++++ INPUT DATA
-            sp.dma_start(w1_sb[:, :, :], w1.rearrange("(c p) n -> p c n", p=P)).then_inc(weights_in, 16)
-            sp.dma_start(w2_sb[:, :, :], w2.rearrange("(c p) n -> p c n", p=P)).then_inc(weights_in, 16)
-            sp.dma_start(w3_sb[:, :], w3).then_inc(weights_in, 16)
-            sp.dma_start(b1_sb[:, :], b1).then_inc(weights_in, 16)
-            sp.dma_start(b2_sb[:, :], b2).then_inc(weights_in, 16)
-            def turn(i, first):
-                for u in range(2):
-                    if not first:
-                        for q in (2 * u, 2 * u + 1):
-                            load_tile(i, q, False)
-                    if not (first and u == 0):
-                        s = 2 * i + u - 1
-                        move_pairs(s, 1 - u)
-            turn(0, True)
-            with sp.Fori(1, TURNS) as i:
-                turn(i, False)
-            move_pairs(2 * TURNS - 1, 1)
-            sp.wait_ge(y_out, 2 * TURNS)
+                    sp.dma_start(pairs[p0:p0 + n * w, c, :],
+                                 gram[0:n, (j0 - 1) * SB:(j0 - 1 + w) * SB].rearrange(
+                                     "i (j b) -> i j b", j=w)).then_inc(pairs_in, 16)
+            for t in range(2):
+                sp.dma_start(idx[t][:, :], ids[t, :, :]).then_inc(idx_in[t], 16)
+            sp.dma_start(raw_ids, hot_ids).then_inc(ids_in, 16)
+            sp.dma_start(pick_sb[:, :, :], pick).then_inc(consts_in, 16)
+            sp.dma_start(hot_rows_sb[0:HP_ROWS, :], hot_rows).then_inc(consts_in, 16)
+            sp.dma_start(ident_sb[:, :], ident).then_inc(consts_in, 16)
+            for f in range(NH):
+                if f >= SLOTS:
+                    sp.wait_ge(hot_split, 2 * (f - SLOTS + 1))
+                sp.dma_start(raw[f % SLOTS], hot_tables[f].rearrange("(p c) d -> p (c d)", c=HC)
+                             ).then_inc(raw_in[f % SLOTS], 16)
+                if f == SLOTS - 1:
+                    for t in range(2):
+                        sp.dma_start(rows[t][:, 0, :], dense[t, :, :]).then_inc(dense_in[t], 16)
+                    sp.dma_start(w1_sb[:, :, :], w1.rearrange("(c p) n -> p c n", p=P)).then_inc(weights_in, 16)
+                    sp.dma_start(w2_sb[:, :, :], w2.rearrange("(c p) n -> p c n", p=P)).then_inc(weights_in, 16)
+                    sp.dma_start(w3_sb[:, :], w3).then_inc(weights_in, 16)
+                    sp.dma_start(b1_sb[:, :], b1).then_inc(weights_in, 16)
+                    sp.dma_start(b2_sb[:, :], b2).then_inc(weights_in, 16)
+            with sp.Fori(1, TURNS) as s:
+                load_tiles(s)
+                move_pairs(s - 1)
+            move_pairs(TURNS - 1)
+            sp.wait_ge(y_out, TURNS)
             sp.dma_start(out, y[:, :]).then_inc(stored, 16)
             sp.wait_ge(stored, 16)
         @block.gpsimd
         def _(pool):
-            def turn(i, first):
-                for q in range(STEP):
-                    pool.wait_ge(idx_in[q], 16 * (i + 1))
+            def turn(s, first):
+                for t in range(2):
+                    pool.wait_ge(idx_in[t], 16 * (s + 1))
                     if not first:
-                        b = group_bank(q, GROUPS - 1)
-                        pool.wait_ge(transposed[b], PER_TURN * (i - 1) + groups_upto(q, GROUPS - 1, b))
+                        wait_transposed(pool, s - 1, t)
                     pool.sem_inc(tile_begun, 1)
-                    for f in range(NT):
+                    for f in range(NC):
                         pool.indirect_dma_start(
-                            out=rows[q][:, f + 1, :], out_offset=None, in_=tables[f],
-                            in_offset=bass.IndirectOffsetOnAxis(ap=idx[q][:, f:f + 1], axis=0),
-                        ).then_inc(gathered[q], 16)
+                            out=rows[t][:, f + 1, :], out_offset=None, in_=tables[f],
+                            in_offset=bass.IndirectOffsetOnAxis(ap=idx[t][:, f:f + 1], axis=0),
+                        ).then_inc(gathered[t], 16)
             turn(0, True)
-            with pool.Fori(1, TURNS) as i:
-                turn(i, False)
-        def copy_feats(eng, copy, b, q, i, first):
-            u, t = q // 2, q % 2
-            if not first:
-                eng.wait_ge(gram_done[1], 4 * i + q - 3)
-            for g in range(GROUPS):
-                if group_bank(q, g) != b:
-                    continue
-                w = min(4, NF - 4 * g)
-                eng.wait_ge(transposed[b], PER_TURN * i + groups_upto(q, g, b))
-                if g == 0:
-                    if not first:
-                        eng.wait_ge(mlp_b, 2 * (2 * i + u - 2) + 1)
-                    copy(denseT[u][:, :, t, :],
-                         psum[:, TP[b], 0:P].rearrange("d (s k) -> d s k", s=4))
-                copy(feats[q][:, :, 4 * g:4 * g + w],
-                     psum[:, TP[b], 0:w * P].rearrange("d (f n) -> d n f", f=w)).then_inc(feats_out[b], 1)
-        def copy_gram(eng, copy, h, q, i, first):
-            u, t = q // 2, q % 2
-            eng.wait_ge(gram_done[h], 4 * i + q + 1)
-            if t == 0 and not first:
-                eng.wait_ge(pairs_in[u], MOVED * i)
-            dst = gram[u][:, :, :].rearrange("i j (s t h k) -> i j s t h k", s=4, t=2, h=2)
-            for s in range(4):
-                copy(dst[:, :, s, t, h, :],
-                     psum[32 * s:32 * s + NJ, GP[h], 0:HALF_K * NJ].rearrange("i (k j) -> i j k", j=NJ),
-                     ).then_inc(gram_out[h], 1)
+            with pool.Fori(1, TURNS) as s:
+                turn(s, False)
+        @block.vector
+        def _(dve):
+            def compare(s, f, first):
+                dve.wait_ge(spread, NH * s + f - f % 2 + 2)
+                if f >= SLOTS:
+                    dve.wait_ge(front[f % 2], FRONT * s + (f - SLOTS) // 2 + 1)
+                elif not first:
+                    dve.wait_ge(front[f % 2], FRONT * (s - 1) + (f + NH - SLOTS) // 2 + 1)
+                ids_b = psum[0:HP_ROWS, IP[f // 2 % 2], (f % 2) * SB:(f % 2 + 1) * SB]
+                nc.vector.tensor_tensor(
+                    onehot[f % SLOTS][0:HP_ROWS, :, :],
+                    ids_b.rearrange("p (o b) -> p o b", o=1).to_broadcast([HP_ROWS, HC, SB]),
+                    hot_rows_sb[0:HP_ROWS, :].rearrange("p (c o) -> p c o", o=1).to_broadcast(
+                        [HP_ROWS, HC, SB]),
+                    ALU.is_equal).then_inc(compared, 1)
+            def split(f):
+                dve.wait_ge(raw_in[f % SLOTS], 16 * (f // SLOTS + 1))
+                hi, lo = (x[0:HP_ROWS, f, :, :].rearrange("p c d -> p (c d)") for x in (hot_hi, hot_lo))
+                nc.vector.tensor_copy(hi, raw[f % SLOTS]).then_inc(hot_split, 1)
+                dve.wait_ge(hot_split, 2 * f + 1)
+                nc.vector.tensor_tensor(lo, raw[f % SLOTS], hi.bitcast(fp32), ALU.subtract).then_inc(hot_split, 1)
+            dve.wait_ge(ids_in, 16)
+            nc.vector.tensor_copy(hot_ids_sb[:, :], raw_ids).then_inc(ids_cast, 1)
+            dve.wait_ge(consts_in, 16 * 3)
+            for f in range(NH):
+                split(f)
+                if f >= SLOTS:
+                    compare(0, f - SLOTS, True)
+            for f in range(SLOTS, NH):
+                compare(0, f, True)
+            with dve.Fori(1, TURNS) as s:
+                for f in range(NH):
++++++++
### WORK ITEM
Pull out all lines from the listing that contain the string "Fori".

### TASK OUTPUT
-            with sp.Fori(1, TURNS) as i:
+            with sp.Fori(1, TURNS) as s:
-            with pool.Fori(1, TURNS) as i:
+            with pool.Fori(1, TURNS) as s:
+            with dve.Fori(1, TURNS) as s:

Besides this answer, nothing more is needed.